February 18, 2023SafeLiShare

Encrypted Data Clean Room from SafeLiShare

The need for organizations to protect sensitive records from unauthorized access and potential exploitation is greater than ever before. If you are a customer, you need to insist on control over where your data resides, and who has access to it, every step of the way from data at rest, in transit to in use. One of the most effective ways to ensure data privacy and security is by using encrypted rooms or data clean rooms for storing, sharing, and recovering confidential information as you bring “compute to data” or “data to compute.” In this article, we will discuss how organizations can take advantage of encrypted rooms to protect sensitive records in the context of confidential computing.

Businesses are attempting to use privacy-enhancing technology, as well as other solutions like robotic process automation (RPA) or ransomware tools, to identify and mitigate attack threats as the cost of a data breach rises along with the frequency of cyberattacks detected daily. However, this is ineffective if your data is not encrypted and the communication method is not secure. As technology becomes more prevalent, organizations must face the challenge of protecting sensitive records and data from unauthorized access. Organizations handle a variety of confidential records and data for their clients. Security measures must be taken to prevent unauthorized access to this information. Data encryption is used to protect data from prying eyes and malicious actors.

Encrypted rooms provide extra security for sensitive documents stored digitally by protecting the information both at a physical level and online. These data encryption rooms are used as secure storage enclaves to keep your data safe from unwanted access and potential breaches. The keys to these storage enclaves are managed and protected using confidential computing technologies.
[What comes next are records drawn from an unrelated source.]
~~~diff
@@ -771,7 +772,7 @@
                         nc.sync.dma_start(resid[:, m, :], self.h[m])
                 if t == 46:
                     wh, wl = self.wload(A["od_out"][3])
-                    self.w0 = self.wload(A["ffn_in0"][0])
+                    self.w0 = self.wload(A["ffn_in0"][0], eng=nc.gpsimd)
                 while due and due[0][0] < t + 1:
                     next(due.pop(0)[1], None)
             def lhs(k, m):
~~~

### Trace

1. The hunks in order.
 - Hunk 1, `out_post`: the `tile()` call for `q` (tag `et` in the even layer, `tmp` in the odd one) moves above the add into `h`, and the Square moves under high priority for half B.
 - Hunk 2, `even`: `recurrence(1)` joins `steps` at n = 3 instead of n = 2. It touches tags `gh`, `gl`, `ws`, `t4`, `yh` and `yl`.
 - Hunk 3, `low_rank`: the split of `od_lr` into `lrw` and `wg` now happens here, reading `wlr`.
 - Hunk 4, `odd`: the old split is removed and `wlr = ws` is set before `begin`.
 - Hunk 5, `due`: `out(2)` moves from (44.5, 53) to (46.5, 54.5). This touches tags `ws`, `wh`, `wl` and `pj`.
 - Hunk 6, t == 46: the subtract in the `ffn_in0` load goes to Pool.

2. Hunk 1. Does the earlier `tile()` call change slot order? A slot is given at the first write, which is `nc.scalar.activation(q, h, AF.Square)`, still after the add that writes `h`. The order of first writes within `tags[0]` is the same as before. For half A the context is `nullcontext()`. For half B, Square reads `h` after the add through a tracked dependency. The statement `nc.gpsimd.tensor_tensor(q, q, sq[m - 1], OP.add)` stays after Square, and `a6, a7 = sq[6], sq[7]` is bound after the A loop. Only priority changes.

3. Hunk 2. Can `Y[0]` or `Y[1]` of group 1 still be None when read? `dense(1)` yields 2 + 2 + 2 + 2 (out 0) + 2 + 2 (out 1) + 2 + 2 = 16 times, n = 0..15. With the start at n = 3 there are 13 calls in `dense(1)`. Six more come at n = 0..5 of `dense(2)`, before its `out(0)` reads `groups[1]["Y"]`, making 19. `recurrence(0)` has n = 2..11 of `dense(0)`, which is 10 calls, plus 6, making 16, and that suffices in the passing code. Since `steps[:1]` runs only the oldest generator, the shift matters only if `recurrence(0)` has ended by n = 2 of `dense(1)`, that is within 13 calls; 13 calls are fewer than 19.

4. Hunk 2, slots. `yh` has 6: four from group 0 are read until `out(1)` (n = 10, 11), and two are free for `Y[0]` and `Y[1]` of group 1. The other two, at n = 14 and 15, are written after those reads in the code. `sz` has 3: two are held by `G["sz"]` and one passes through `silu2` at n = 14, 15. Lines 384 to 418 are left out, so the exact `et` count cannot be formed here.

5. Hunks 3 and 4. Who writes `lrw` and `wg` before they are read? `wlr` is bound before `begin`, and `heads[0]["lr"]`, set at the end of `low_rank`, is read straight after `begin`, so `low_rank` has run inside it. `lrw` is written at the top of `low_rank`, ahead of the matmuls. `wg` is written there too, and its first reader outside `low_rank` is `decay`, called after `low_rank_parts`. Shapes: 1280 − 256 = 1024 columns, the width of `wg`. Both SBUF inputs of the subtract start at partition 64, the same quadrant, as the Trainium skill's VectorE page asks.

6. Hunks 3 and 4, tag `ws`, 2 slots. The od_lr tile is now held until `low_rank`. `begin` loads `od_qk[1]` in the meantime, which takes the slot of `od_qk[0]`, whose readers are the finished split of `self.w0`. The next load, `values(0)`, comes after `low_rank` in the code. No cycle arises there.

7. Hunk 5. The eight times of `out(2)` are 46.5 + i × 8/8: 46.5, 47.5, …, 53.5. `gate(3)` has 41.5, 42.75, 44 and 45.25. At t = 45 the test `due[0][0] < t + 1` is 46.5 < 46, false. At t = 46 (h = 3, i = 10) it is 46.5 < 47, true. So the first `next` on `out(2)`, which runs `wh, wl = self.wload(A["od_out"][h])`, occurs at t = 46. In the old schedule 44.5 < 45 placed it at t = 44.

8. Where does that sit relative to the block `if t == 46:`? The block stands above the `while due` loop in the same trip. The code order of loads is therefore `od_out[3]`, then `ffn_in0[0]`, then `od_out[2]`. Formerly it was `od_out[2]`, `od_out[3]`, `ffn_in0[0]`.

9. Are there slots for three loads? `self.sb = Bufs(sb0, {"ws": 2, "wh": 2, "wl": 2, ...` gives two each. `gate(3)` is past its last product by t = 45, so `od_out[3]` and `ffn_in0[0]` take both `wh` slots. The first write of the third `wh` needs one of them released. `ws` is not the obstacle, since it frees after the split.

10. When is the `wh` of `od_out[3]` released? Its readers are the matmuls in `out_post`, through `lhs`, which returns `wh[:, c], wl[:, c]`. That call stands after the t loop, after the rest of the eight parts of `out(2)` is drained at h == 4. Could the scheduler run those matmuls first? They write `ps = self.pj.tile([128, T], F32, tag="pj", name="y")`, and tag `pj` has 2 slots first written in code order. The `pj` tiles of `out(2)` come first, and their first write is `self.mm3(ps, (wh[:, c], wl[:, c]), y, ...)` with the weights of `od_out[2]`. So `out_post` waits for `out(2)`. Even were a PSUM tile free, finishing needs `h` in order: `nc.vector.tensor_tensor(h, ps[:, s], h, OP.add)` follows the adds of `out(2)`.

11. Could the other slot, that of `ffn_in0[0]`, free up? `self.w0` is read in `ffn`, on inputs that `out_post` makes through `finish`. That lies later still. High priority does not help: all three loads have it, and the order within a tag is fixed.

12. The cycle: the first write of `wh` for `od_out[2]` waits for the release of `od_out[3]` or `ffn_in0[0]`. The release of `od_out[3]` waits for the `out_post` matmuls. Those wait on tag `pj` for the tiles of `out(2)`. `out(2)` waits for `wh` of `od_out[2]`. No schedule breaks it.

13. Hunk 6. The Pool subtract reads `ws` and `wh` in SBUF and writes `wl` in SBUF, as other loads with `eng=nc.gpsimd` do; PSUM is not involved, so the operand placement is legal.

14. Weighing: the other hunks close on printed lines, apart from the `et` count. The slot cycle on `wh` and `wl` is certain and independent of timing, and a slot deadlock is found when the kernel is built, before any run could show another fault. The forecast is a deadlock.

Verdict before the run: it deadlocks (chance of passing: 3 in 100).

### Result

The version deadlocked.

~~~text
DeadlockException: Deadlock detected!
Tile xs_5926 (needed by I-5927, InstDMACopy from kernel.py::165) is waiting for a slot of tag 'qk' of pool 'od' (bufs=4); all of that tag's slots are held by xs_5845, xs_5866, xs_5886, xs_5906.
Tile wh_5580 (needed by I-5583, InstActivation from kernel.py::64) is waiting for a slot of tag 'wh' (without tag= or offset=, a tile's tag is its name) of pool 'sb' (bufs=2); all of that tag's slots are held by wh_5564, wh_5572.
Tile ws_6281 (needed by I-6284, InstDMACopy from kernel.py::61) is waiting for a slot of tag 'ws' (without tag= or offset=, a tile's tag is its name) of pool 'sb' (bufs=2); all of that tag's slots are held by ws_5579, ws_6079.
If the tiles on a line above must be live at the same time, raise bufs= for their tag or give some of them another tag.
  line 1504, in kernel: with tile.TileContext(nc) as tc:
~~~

Data encryption rooms keep all of your sensitive data and code assets safe whether you bring the “compute to data” or vice versa, and transparently secure the workloads.

Owners of encrypted clean rooms may define a “federation” into which they may share, using authorization policies, their code, and data assets. Federations are logical structures holding registrations (meta-data) of shared assets. Each federation structure has a browsable catalog of all assets shared in the federation. Shared federated assets may then be combined into executable workloads by authorized users, accounts, and organizations.

SafeLiShare’s innovative encryption methodology protects code and data assets at all stages of workflows. At each stage, a workload may be defined by an authorized user by combining assets shared into a federation by the asset owners. The resulting workload is then executed using SafeLiShare technology ensuring all policies are satisfied and complied with. Using shared assets leads to the creation of customized insights and results. Securing data and code sharing is an essential tool for businesses that need to protect sensitive information without compromising productivity.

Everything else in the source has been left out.